Beulah threw down her bonnet and shawl, and, retreating to the hearth, began to warm her fingers, as she replied, with indifference:

"I have just left another of your patients. Cornelia Graham has been worse than usual for a day or two. Clara, I will put away my outdoor wrappings and be with you presently." She retired to her own room, and, leaning against the window, where the rain was now pattering drearily, she murmured faintly:

"Will he always treat me so? Have I lost my friend forever? Once he was so different; so kind, even in his sternness!" A tear hung upon her lash, and fell on her hand; she brushed it hastily away, and stood thinking over this alienation, so painful and unnatural, when she heard her guardian close Clara's door and walk across the hall to the head of the stairs. She waited a while, until she thought he had reached his buggy, and slowly proceeded to Clara's room. Her eyes were fixed on the floor and her hand was already on the bolt of the door, when a deep voice startled her.

"Beulah!"

She looked up at him proudly. Resentment had usurped the place of grief. But she could not bear the earnest eyes that looked into hers with such misty splendor; and, provoked at her own emotion, she asked coldly:

"What do you want, sir?"

He did not answer at once, but stood observing her closely. She felt the hot blood rush into her usually cold, pale face, and, despite her efforts to seem perfectly indifferent, her eyelids and lips would tremble. His hand rested lightly on her shoulder, and he spoke very gently.

"Child, have you been ill? You look wretched. What ails you, Beulah?"

"Nothing, sir."

"That will not answer. Tell me, child, tell me!"

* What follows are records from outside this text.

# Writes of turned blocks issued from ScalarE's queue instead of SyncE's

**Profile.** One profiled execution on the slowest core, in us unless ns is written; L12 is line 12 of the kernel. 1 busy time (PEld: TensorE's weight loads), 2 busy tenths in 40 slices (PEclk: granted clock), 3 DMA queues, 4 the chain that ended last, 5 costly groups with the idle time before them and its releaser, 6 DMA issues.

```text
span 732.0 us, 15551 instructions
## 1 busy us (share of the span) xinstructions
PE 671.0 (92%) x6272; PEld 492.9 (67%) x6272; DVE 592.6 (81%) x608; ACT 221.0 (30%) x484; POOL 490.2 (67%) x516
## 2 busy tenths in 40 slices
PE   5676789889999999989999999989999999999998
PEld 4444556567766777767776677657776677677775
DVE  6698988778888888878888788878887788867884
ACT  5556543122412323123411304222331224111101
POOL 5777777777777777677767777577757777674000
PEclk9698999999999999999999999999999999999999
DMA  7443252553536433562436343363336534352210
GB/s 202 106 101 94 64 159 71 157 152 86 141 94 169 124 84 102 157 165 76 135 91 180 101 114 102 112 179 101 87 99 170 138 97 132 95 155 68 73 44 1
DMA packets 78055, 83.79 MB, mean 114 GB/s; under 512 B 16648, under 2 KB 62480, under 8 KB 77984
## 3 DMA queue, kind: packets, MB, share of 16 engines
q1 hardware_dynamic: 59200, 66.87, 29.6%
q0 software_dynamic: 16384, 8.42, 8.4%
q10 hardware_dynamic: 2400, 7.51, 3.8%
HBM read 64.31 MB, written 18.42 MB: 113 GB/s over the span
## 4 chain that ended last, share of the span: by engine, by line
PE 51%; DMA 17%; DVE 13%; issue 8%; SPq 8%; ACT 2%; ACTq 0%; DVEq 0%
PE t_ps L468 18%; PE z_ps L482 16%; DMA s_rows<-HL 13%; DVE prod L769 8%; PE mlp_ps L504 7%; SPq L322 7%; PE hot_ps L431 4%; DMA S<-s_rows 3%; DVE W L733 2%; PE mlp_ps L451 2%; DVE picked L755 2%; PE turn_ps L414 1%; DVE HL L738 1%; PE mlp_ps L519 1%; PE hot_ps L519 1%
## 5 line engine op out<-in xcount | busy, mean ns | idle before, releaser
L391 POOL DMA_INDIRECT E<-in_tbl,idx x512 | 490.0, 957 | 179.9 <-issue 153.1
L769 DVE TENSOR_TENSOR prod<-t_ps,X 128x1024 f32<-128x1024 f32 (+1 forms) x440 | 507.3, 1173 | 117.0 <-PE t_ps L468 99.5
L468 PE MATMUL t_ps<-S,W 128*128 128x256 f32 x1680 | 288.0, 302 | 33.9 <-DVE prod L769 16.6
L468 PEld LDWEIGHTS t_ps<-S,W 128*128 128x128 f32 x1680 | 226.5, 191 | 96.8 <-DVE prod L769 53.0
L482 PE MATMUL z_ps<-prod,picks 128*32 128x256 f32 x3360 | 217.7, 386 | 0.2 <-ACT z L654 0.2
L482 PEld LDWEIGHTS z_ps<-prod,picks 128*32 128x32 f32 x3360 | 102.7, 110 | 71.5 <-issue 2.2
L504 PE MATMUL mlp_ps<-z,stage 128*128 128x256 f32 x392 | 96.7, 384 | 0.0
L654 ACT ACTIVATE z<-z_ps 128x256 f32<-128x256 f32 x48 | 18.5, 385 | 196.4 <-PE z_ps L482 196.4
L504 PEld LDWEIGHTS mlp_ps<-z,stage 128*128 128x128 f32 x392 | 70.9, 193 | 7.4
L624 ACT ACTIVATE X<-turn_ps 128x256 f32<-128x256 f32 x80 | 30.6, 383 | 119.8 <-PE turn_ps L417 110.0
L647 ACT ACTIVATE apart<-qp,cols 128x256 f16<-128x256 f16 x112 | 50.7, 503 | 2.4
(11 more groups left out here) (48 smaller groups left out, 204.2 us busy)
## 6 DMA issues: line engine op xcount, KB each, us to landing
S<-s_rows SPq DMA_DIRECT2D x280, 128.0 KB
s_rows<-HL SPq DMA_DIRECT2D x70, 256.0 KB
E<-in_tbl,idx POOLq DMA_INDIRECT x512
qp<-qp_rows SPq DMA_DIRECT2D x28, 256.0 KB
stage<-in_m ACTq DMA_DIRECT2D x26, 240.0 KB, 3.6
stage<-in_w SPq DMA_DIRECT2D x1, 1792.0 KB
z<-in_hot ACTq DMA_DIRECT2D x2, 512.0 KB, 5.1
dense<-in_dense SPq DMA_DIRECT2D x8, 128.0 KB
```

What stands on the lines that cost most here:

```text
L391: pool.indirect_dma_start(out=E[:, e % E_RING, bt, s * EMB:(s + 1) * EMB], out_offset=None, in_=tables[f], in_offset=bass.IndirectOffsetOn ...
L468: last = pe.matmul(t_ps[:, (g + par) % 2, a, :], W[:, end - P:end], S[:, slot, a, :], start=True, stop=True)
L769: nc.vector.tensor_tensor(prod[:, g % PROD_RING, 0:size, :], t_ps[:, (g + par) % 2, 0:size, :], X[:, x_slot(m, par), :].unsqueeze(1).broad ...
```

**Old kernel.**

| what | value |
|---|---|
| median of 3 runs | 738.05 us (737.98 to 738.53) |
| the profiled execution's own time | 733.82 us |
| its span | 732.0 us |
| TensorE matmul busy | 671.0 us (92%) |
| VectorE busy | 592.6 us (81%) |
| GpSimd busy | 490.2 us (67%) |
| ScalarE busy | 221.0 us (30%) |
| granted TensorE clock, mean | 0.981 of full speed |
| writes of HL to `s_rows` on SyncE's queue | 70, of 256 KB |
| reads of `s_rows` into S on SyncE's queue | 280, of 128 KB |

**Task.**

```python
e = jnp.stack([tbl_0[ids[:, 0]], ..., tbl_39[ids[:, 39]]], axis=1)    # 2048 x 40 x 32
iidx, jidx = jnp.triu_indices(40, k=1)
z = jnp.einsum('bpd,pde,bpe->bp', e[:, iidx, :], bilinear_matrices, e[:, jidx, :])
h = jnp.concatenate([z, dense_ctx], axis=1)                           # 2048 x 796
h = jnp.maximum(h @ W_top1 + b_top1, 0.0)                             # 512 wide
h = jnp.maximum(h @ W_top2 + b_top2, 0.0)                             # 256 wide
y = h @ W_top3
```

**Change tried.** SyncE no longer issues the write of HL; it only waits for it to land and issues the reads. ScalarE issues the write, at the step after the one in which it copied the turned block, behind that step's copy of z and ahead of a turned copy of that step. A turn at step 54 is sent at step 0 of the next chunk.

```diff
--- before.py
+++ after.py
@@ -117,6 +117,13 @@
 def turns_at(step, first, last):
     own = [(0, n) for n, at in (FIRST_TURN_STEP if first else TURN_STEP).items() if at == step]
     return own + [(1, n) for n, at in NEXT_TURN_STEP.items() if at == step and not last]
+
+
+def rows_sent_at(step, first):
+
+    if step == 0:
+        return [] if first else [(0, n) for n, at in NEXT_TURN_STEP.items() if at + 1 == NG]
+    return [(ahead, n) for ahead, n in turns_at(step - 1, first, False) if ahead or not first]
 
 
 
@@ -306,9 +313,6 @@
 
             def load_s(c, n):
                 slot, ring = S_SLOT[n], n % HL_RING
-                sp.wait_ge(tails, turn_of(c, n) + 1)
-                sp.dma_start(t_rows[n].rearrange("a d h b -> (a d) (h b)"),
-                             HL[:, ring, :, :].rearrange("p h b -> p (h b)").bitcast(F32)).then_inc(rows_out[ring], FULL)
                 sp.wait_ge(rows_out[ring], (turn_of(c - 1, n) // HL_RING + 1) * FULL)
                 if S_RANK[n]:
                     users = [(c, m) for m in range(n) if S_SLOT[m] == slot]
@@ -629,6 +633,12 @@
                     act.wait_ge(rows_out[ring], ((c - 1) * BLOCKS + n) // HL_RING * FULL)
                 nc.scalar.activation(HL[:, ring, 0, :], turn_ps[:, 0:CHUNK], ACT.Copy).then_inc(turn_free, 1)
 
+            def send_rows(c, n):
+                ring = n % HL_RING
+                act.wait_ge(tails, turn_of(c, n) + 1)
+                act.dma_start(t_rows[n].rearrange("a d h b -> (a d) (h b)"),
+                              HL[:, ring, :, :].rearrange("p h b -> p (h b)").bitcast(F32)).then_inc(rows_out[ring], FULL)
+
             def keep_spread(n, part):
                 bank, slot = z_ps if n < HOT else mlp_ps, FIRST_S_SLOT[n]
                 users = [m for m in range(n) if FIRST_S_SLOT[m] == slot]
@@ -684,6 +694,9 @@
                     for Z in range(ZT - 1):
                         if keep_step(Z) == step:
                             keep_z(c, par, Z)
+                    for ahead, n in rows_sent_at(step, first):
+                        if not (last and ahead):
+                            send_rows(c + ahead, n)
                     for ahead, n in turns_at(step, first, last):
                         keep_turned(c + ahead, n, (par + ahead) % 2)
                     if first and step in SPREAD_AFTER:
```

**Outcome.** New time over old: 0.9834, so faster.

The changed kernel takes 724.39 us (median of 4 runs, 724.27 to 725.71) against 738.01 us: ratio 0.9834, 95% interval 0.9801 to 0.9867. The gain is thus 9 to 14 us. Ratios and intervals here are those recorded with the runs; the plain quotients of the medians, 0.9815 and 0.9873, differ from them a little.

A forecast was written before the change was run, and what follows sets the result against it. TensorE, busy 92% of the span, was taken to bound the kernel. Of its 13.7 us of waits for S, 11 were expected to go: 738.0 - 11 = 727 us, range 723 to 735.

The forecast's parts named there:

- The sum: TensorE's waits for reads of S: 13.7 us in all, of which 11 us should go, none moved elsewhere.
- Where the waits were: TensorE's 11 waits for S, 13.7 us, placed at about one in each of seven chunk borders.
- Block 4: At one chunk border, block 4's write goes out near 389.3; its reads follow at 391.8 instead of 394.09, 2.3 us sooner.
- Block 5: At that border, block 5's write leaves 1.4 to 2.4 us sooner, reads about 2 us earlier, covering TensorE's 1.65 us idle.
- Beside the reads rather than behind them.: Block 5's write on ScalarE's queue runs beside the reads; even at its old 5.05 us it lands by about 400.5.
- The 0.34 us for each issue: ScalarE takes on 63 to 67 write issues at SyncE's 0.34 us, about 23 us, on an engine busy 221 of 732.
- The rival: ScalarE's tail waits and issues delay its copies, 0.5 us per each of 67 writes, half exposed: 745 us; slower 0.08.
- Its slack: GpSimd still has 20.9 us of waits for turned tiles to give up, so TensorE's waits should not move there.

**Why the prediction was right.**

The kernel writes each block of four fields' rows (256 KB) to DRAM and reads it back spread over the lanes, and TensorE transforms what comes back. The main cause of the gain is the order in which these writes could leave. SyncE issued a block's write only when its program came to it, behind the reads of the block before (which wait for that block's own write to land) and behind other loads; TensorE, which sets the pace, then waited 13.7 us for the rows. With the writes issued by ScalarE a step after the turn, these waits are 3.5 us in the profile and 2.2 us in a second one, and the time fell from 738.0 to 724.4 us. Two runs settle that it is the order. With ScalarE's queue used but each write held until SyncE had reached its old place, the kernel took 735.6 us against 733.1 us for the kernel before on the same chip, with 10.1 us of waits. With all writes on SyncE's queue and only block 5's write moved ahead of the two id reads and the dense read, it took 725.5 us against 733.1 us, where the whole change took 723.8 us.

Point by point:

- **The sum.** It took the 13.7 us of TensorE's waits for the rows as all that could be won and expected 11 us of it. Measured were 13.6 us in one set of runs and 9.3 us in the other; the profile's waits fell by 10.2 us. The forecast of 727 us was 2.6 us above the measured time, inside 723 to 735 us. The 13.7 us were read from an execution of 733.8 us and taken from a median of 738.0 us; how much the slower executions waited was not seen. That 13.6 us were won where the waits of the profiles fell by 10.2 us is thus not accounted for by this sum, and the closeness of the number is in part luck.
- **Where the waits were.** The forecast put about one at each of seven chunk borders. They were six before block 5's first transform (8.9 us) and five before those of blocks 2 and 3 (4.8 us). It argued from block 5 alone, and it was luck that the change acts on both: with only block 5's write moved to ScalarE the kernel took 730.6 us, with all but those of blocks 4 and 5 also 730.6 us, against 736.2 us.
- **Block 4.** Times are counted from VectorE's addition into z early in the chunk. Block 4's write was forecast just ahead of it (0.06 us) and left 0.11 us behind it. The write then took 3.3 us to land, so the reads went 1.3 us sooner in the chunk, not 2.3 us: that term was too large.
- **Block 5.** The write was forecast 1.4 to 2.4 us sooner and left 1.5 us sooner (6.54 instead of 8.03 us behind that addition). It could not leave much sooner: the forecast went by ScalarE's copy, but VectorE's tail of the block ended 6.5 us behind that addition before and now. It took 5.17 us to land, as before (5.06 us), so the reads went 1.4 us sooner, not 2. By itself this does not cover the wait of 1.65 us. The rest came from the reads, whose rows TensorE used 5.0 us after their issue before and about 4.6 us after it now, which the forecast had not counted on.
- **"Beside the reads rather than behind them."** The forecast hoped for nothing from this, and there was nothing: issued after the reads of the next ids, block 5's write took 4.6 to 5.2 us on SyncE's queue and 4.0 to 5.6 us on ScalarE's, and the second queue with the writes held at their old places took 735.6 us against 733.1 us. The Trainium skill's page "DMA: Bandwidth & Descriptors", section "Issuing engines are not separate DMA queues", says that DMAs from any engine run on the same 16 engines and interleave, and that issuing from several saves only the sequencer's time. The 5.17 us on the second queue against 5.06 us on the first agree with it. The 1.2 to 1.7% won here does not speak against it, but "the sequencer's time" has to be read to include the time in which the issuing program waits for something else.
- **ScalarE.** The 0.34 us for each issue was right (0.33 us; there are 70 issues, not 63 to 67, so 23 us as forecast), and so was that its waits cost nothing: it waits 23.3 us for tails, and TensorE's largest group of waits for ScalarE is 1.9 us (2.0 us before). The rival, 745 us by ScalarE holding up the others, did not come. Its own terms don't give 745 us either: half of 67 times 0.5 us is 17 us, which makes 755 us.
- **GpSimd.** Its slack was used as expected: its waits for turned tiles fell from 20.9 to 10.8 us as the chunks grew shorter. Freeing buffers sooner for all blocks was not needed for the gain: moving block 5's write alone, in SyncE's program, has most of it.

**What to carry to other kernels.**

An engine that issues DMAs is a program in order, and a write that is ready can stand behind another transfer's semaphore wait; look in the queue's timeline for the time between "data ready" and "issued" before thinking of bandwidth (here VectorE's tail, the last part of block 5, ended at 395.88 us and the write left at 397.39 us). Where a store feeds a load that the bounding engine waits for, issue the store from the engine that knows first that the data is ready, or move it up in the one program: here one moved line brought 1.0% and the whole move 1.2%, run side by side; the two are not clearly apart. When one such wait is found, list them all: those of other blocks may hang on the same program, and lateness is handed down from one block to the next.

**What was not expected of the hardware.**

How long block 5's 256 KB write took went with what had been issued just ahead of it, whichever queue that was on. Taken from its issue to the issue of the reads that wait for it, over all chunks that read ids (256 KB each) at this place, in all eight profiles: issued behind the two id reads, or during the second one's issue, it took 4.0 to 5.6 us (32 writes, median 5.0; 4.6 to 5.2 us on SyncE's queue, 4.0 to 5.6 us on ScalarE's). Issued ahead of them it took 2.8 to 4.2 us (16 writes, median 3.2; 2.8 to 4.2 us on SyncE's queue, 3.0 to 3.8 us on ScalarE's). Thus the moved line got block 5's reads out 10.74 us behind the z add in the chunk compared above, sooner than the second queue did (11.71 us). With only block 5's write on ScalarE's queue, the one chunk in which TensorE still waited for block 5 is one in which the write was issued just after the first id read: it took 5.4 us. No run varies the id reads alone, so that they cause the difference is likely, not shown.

"I tell you I am as well as usual," cried she impatiently, yet her voice faltered. She was struggling desperately with her own heart.

The return of his old manner, the winning tones of his voice, affected her more than she was willing he should see.

"Beulah, you used to be truthful and candid."

"I am so still," she returned stoutly, though tears began to gather in her eyes.

"No, child; already the world has changed you."

A shadow fell over his face, and the sad eyes were like clouded stars.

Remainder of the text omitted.